Zu einem neuen Miteinander würde auch gehören, dass Teile der Politik, Wirtschaft und Industrie die Arbeitnehmer nicht zusätzlich verunsichern, indem unser Staat krankgejammert wird, Pensionskürzungen und Spar-Dogmen propagiert werden und Interessenvertretungen als Sargnägel bezeichnet werden. Menschen sind kein Kostenfaktor. Es geht um gute Arbeit und gerechte Gehälter, die ein menschenwürdiges Leben ermöglichen. Statt Kürzungsdebatten braucht es eine Aufbruchsstimmung und weitere Maßnahmen zur Konjunkturbelebung!

Auch der immer wieder strapazierte Begriff Leistungsträger sollte konkretisiert werden: Leistungsträger sind alle Arbeitnehmer, die zu 80 Prozent jene Steuern erbringen, von denen unser Staat, die Politiker und die Parteien leben. Ein weiterer Leistungsträger ist auch die Realwirtschaft. Die vielen Klein- und Mittelbetriebe und familiengeführten Industriebetriebe, die noch im Land investieren und ihre Mitarbeiter wertschätzen. Das sind diejenigen, die wissen, was sie ihren Mitarbeitern schuldig sind.
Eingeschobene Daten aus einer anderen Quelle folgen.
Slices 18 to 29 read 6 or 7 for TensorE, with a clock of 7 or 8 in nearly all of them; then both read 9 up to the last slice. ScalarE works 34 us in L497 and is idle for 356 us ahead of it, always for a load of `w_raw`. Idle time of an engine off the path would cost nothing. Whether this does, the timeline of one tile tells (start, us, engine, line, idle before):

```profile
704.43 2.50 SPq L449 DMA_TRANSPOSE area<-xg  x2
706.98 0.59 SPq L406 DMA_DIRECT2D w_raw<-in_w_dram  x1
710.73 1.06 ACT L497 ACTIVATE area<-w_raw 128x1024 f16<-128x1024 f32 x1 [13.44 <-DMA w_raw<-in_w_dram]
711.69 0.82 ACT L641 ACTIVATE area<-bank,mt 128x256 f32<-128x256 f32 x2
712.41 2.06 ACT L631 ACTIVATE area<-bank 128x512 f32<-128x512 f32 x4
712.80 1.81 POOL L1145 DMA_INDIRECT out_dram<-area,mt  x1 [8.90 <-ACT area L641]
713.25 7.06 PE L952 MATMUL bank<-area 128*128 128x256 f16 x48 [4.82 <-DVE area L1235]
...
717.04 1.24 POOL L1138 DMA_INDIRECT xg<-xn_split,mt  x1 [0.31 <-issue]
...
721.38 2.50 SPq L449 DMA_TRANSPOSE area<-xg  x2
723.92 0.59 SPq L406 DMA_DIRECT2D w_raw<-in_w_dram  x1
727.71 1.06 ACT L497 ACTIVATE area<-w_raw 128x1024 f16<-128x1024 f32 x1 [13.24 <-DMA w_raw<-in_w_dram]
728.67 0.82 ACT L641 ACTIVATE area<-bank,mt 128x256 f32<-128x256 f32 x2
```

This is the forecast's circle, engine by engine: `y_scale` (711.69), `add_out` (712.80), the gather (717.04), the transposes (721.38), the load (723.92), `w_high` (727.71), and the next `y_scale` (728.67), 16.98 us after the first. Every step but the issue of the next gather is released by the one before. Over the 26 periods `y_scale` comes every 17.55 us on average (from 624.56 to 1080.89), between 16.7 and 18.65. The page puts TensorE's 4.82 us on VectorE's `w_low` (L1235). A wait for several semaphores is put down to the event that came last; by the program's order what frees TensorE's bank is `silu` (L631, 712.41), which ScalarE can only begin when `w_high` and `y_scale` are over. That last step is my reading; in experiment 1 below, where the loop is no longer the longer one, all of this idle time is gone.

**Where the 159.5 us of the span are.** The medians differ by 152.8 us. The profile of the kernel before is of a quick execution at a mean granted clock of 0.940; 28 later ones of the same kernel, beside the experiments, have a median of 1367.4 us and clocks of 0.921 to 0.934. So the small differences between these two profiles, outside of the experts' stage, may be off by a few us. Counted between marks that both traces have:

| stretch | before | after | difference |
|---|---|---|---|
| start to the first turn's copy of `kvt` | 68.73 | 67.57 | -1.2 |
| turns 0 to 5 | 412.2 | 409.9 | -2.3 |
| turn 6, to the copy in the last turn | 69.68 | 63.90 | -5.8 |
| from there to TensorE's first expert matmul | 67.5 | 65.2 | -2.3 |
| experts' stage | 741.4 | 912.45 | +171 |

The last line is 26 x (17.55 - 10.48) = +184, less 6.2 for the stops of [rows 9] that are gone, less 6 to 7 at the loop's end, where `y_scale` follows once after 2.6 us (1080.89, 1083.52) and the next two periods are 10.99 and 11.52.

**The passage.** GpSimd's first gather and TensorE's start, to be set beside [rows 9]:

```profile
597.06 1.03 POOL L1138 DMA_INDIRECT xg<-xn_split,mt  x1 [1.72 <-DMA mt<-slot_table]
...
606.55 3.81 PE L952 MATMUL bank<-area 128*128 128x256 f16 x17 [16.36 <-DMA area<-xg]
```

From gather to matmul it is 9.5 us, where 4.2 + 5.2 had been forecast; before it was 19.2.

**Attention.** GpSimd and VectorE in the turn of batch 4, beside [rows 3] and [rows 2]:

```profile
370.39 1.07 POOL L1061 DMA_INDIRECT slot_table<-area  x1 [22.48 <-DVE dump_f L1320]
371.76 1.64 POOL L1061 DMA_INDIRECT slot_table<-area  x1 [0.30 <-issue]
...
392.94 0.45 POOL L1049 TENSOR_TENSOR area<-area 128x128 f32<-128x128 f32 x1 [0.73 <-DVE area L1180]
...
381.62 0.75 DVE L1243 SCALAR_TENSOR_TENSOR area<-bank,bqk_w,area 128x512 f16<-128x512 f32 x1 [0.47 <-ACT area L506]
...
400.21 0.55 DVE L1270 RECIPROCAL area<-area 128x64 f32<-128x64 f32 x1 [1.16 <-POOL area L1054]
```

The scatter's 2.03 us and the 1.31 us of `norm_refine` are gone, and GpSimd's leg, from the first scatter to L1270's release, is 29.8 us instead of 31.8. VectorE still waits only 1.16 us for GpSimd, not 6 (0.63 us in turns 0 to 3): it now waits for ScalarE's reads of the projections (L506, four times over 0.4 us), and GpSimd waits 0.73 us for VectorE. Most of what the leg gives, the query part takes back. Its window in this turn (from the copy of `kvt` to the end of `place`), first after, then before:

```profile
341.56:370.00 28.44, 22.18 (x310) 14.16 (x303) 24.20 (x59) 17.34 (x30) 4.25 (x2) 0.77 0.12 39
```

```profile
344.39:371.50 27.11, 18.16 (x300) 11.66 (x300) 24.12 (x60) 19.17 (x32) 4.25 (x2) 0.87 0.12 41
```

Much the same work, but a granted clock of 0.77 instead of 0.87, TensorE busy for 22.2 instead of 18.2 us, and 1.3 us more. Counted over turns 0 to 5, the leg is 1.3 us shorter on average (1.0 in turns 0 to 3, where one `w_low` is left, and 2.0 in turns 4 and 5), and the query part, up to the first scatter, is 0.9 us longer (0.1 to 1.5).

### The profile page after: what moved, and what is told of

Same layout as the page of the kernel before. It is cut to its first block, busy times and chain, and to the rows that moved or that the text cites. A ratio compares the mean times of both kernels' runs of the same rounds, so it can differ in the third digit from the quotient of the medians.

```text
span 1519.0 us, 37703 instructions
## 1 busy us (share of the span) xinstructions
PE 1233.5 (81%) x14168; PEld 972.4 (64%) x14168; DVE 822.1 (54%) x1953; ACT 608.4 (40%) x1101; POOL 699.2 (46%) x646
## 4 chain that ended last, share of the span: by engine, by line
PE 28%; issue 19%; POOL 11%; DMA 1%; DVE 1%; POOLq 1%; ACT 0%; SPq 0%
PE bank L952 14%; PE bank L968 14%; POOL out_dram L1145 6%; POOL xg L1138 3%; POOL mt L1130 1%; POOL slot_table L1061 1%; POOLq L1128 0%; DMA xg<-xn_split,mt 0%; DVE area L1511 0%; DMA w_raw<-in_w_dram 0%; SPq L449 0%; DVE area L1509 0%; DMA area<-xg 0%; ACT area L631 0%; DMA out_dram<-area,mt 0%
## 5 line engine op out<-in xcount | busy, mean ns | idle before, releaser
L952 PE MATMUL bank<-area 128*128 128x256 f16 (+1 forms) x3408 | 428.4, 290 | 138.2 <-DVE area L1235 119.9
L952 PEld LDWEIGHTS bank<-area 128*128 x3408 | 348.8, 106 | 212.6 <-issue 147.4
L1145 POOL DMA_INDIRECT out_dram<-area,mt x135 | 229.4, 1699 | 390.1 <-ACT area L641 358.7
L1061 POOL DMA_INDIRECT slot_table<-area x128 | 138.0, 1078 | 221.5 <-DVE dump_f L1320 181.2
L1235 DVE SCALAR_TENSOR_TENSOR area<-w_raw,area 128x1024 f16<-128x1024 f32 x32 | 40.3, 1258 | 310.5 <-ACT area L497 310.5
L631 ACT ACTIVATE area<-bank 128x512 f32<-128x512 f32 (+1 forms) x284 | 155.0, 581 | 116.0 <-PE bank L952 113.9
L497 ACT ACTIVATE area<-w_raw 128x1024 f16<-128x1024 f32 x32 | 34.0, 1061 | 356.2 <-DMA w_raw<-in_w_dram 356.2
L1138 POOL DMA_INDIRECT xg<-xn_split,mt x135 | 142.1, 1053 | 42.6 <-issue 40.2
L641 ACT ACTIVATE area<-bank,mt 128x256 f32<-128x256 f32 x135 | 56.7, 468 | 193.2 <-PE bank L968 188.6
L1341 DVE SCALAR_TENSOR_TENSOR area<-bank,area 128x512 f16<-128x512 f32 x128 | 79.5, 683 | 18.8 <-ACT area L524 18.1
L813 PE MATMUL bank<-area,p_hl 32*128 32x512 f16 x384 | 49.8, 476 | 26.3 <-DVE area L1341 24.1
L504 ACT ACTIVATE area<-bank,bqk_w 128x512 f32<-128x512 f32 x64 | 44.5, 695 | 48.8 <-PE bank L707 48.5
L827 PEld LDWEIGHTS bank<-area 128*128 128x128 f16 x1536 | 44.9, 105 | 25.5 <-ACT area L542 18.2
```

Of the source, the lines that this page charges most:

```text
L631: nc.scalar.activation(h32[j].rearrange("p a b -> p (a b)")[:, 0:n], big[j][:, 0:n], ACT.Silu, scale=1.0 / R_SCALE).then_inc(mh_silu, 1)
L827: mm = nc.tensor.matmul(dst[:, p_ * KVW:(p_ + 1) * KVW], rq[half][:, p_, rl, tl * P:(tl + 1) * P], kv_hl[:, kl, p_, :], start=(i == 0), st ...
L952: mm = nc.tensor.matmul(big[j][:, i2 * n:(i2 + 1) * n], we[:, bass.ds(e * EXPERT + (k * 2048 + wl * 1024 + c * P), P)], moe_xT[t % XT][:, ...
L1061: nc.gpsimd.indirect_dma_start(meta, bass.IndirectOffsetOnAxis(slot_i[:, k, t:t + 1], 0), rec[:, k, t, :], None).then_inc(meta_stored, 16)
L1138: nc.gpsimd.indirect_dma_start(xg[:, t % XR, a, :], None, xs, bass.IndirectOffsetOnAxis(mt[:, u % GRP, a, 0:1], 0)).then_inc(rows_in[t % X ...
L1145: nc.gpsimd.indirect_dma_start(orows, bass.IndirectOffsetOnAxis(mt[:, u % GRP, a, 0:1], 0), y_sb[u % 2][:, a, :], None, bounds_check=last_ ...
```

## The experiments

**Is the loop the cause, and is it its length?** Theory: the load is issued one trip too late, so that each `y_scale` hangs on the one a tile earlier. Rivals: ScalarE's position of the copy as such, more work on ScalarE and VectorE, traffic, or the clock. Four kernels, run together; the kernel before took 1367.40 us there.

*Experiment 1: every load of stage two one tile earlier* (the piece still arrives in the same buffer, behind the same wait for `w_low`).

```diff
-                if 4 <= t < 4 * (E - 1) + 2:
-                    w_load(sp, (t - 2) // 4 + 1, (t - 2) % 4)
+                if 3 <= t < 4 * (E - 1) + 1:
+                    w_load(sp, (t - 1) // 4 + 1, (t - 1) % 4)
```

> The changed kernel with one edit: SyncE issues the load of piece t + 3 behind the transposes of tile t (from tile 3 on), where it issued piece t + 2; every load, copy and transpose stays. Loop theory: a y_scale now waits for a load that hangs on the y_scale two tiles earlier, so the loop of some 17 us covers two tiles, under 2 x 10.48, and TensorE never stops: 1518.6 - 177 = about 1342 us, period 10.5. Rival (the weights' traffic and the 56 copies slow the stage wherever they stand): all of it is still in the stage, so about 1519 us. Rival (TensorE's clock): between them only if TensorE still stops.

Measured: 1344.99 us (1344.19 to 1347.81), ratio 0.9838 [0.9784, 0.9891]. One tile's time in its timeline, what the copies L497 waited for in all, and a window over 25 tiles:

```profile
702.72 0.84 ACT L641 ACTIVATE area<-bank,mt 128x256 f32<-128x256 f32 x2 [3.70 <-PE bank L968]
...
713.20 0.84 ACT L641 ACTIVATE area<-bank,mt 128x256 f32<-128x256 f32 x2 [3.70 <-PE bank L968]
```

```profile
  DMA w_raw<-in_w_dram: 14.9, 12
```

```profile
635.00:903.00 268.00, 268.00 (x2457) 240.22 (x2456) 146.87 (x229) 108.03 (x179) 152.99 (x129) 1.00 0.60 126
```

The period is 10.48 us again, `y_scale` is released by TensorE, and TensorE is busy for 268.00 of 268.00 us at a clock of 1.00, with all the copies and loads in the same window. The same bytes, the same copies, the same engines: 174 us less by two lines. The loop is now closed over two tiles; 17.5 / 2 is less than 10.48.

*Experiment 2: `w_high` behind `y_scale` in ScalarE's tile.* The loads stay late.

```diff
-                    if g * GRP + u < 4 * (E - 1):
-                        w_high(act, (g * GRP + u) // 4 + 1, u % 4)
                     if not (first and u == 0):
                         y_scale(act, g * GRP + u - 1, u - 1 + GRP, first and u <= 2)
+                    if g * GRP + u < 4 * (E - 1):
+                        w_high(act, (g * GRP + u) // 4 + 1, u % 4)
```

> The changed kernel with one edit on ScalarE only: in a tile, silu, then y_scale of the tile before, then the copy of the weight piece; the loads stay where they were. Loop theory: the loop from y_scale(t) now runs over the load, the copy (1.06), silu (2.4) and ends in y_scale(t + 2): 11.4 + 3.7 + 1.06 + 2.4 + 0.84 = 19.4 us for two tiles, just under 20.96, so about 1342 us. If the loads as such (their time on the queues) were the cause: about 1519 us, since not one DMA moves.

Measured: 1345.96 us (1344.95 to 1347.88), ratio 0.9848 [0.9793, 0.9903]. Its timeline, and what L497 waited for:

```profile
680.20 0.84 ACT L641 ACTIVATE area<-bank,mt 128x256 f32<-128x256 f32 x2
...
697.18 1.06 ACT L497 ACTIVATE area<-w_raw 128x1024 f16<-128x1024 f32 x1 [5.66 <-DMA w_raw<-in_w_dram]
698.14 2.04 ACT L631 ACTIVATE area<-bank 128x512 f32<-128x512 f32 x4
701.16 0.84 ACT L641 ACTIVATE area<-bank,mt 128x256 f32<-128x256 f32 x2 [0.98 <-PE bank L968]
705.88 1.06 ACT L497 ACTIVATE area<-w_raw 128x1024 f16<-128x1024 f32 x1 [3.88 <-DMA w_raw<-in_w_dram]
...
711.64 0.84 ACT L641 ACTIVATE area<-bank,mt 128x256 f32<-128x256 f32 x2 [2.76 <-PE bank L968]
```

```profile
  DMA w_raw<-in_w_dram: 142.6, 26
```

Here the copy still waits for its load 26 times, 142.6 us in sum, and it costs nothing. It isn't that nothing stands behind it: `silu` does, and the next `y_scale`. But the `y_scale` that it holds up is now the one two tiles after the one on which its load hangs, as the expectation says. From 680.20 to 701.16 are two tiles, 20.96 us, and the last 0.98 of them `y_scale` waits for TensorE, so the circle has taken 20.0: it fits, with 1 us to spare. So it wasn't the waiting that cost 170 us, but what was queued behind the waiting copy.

Es sind nicht die Lenker der großen Konzerne, die ihre Vermögen in den Steuerparadiesen bunkern. Es sind nicht die Betriebe, die viel zu wenig in die Realwirtschaft investieren. Es sind auch nicht die hochgelobten Manager, die viele Betriebe auf dem Gewissen haben, weil sie wie Söldner arbeiten und einzig und allein auf Gewinnmaximierung abzielen. Auf die eigene Maximierung wohlgemerkt. Es sind aber auch nicht jene Lobbyisten aus der Industrie und manchen Parteien, die die Sozialpartnerschaft zu Tode tragen wollen.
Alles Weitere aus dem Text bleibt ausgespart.